En Bulgarie, révélations sur une mystérieuse disaster aérienne

LETTRE DE VARSOVIE

Un Tupolev Tu-134 opéré par la compagnie nationale bulgare Balkan Bulgarian Airlines, à l’aéroport d’Orly, en août 1979.

Le 16 mars 1978, un Tupolev Tu-134 de confection soviétique opéré par la compagnie nationale bulgare Balkan Bulgarian Airlines et devant effectuer la liaison Sofia-Varsovie s’écrase près du village de Gabare, en Bulgarie, à environ 80 kilomètres de Sofia. Aucun des 73 passagers, dont trente-sept Polonais, ne survit. Des cyclistes, des jeunes gymnastes, leurs entraîneurs, et quelques touristes se trouvent à bord ainsi que le vice-ministre polonais de la culture de l’époque, Janusz Wilhelmi.

Des cercueils remplis de sable sont livrés aux familles des victimes, en Bulgarie comme en Pologne. Jamais convoqués à la morgue, les proches ne sont pas autorisés à voir les vestiges de l’avion, soigneusement collectés par les autorités. Même à la chute du régime communiste bulgare, en 1990, l’affaire est étouffée. Les familles ont, depuis, toujours été considérées comme affabulatrices.

Dans ce contexte, l’enquête approfondie du journaliste Bozhidar Bozhkov publiée en avril 2024 dans le mensuel bulgare Biograph, et dont la presse polonaise s’est récemment emparée, leur redonne de l’espoir.

« Compte tenu des nouveaux éléments (…), nous demandons votre aide pour élucider les causes de l’accident. Il ne reste que quatre ans d’ici à la prescription de l’affaire. Nous avons le sentiment que justice n’a pas été faite », implorent ces familles dans une lettre adressée au chef de la diplomatie polonaise, Radoslaw Sikorski, et au ministre de la justice, Adam Bodnar, et reprise dans le quotidien polonais Gazeta Wyborcza.
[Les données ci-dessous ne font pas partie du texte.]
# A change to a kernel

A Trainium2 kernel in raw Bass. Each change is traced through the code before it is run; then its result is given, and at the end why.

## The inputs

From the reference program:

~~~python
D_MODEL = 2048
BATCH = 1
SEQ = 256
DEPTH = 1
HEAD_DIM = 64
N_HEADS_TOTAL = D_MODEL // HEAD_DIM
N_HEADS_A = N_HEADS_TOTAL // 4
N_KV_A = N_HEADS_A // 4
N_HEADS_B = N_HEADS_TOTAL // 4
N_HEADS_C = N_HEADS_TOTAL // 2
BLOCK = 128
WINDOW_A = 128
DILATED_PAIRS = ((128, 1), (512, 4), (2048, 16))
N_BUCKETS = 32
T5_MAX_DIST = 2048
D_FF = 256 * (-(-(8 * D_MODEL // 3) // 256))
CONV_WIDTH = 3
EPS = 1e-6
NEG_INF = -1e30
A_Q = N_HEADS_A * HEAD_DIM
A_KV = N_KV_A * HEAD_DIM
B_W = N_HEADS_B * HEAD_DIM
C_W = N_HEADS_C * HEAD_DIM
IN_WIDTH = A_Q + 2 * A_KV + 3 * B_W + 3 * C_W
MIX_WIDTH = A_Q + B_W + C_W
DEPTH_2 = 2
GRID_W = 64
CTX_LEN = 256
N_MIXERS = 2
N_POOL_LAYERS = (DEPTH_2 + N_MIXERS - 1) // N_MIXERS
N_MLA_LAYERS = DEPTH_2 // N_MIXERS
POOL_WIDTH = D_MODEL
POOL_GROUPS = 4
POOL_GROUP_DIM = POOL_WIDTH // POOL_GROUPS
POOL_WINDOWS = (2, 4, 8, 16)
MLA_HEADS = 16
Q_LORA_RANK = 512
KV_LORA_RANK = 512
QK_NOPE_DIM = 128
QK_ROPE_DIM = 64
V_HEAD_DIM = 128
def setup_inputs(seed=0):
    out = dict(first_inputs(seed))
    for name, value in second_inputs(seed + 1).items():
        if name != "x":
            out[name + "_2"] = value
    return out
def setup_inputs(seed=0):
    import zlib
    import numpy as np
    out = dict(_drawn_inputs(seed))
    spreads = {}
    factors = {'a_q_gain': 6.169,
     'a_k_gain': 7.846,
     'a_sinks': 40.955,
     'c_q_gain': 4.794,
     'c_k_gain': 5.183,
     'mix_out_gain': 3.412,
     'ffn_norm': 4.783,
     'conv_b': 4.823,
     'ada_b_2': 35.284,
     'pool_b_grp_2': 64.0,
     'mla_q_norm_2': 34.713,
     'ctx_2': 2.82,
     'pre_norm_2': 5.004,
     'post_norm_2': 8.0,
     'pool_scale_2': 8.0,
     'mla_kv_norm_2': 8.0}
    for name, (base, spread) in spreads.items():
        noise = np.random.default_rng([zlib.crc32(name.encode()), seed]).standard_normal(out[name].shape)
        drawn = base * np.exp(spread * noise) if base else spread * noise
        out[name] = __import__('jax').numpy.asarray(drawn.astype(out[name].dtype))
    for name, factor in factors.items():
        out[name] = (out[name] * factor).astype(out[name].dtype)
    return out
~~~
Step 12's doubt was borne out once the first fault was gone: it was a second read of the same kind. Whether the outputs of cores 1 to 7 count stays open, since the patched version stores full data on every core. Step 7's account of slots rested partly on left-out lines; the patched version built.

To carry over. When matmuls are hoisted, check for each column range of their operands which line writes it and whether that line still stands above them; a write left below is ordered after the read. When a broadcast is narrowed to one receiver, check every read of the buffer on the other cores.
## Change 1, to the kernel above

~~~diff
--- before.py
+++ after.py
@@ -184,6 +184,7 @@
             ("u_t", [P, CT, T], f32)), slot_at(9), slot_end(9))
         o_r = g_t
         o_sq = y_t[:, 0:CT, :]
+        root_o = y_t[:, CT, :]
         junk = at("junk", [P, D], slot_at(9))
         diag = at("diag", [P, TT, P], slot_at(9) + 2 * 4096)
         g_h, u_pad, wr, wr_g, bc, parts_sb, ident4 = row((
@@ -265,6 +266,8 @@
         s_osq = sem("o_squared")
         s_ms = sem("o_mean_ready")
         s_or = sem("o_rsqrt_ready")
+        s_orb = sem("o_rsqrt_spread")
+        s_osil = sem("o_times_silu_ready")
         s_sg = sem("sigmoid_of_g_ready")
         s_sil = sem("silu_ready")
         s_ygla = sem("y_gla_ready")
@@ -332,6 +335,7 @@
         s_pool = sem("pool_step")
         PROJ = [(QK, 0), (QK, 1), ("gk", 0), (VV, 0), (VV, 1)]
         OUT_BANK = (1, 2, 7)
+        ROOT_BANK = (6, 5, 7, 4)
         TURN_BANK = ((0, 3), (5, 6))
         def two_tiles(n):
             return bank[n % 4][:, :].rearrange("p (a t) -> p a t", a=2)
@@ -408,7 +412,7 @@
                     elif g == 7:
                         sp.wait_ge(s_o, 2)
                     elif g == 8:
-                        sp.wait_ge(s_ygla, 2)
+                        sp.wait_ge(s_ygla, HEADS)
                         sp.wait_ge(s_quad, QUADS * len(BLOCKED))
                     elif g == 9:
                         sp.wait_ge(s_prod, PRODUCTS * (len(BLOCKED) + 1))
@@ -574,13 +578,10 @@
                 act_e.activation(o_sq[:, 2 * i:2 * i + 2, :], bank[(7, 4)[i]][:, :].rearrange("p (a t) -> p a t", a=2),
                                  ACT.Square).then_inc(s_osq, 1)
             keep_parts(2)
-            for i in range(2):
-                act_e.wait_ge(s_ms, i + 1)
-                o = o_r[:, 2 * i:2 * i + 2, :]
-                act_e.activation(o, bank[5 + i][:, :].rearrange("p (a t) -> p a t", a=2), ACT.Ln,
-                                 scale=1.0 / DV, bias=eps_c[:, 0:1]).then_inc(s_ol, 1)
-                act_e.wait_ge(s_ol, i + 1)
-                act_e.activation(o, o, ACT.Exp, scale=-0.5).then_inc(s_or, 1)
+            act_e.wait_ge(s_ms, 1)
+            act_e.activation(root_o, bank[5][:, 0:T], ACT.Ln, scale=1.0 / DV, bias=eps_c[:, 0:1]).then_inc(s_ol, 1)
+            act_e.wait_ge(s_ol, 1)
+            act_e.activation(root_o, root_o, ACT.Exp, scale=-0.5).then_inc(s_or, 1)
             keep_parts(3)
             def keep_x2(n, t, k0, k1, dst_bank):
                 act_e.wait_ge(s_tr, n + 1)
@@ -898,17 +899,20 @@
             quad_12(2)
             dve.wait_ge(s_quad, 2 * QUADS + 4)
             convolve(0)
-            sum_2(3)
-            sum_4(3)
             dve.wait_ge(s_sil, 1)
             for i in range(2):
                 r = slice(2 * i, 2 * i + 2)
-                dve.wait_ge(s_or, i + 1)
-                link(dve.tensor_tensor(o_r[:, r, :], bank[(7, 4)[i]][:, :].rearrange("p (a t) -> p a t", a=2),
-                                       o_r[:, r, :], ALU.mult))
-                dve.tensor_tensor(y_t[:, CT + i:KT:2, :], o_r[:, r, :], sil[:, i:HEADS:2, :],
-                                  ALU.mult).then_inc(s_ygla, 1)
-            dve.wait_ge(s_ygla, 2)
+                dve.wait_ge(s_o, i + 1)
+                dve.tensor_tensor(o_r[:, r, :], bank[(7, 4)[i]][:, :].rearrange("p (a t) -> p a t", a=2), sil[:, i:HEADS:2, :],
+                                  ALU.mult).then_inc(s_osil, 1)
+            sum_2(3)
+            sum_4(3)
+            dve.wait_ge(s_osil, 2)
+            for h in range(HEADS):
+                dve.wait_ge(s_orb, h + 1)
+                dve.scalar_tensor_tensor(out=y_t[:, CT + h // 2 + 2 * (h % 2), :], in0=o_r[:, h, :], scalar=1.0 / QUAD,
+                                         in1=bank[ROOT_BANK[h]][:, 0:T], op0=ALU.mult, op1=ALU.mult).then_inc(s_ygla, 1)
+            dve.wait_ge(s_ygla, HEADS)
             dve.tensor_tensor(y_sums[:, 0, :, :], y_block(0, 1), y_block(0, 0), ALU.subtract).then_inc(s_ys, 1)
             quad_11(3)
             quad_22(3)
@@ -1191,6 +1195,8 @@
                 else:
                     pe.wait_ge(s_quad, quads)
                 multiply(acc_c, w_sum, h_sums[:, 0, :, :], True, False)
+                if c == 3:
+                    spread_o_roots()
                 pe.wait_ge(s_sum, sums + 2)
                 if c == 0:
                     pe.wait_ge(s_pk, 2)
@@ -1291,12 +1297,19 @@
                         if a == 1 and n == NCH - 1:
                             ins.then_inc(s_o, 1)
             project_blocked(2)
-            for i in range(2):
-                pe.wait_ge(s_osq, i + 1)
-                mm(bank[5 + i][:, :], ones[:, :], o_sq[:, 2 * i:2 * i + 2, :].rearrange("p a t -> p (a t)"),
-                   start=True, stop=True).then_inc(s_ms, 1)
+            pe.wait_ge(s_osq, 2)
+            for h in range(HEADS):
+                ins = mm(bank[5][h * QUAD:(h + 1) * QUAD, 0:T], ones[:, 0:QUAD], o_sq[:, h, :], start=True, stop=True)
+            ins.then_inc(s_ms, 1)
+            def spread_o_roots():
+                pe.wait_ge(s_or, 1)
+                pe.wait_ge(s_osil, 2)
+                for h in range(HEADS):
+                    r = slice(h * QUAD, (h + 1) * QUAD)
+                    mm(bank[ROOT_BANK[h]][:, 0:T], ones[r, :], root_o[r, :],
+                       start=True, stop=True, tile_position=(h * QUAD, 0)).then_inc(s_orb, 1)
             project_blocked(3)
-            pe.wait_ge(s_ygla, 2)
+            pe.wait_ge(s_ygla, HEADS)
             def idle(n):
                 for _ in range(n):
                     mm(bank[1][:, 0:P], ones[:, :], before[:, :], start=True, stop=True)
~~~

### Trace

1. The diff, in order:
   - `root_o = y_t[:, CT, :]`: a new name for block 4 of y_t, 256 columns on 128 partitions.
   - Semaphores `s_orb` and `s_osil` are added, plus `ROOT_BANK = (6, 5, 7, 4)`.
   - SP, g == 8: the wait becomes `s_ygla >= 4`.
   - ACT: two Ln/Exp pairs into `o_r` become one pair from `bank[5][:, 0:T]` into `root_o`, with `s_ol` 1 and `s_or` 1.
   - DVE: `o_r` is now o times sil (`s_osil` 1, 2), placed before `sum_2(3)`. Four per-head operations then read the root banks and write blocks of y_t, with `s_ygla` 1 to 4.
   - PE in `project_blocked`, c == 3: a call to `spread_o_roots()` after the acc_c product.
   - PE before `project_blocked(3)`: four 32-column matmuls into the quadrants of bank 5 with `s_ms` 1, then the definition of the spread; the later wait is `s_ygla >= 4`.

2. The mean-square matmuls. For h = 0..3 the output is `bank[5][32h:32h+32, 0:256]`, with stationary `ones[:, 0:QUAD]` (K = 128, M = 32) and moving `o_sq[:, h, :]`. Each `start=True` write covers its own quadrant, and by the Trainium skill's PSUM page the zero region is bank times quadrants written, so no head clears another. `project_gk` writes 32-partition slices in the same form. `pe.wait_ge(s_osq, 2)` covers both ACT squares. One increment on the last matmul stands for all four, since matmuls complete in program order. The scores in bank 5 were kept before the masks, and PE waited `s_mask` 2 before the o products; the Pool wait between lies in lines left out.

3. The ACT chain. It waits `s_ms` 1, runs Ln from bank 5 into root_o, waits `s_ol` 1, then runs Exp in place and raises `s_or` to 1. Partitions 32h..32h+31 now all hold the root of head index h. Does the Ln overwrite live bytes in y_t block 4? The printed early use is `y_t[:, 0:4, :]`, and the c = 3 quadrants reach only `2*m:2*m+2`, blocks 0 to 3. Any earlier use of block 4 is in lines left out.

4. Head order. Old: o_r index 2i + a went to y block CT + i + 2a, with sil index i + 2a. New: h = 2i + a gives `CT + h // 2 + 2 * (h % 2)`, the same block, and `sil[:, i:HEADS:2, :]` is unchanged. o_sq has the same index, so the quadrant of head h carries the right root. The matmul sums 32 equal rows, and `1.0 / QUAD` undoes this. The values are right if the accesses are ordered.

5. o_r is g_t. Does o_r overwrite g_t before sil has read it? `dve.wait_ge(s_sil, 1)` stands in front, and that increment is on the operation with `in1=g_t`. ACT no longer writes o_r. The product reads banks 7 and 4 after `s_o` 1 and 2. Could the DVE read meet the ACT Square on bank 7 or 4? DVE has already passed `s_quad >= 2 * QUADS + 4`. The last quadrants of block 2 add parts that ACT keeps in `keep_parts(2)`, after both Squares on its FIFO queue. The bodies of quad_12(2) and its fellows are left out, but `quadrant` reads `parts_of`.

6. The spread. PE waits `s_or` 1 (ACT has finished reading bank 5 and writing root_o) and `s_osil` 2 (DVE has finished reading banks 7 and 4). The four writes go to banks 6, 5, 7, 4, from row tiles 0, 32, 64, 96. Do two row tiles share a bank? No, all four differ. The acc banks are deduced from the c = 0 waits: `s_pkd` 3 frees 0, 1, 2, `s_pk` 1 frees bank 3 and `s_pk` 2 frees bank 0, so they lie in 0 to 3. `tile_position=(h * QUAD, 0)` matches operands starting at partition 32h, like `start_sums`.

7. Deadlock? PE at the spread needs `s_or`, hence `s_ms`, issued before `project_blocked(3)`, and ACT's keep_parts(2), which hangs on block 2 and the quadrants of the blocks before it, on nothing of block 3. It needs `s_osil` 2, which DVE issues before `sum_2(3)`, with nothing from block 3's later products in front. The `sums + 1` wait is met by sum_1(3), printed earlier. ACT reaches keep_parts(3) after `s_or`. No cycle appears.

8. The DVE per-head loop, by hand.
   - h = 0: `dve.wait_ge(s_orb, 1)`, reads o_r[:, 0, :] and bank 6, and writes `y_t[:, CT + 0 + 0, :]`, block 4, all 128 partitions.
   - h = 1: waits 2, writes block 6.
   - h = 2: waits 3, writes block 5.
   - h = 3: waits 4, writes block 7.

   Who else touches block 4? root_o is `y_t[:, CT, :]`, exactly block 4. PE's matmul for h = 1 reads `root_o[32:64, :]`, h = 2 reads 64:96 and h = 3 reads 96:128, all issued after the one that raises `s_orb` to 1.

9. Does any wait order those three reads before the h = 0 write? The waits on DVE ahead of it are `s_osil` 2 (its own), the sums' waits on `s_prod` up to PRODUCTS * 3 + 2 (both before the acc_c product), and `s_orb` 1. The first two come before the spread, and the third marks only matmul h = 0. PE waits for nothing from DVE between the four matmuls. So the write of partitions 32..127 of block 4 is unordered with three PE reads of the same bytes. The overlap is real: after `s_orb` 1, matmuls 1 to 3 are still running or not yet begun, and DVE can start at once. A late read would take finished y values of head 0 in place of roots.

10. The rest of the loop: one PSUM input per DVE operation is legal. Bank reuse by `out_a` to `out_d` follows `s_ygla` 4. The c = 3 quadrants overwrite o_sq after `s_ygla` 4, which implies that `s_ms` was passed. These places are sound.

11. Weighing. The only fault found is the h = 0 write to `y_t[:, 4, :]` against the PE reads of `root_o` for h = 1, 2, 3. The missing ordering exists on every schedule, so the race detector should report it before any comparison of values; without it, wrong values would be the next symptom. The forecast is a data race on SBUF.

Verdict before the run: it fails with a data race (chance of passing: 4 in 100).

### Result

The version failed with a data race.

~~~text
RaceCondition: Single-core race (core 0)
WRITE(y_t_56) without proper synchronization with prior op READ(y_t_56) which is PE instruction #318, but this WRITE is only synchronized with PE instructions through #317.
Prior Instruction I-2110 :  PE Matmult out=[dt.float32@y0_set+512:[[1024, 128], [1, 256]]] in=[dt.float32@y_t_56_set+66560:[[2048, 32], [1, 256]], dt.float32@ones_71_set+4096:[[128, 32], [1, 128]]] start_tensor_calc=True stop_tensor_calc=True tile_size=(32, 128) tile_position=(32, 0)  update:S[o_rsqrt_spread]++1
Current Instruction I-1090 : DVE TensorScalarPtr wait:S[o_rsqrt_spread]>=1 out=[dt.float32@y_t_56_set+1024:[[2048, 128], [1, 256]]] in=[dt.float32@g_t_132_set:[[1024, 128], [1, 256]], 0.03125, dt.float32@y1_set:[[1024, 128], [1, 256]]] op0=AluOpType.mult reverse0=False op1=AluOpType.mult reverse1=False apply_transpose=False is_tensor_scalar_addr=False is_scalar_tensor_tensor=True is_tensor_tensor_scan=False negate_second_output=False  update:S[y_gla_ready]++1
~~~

En 2021, ces mêmes familles avaient demandé à l’Institut de la mémoire nationale, à Varsovie, d’ouvrir une enquête au titre d’un crime communiste commis par les autorités bulgares. En vain.

Communiqués laconiques

Au lendemain de la tragédie, en 1978, les pouvoirs communistes bulgare et polonais se sont bien gardés de s’étendre sur les circonstances du drame, se contentant de laconiques communiqués dans les médias propagandistes qu’ils contrôlaient. « Soixante-six passagers et sept membres d’équipage, voici les seules informations officielles ayant trait aux personnes à bord que le gouvernement communiste bulgare a divulguées aux médias », écrit M. Bozhkov dans son article, ajoutant toutefois que la partie polonaise est allée, elle, jusqu’à publier le nom des disparus.

L’enquête bulgare conclut rapidement à un accident : une panne électrique suivie d’un incendie à bord. Les passagers auraient tenté de l’éteindre, ce qui justifierait que l’appareil ait brusquement tourné une première fois vers la Yougoslavie, puis, une deuxième fois, vers le nord. La tour de contrôle aurait échoué à établir le contact et l’aéronef aurait disparu des radars… Les boîtes noires sont jugées inexploitables. L’affaire est rapidement classée, et comme pour mieux acheter le silence des familles, des indemnisations sont versées en un temps record.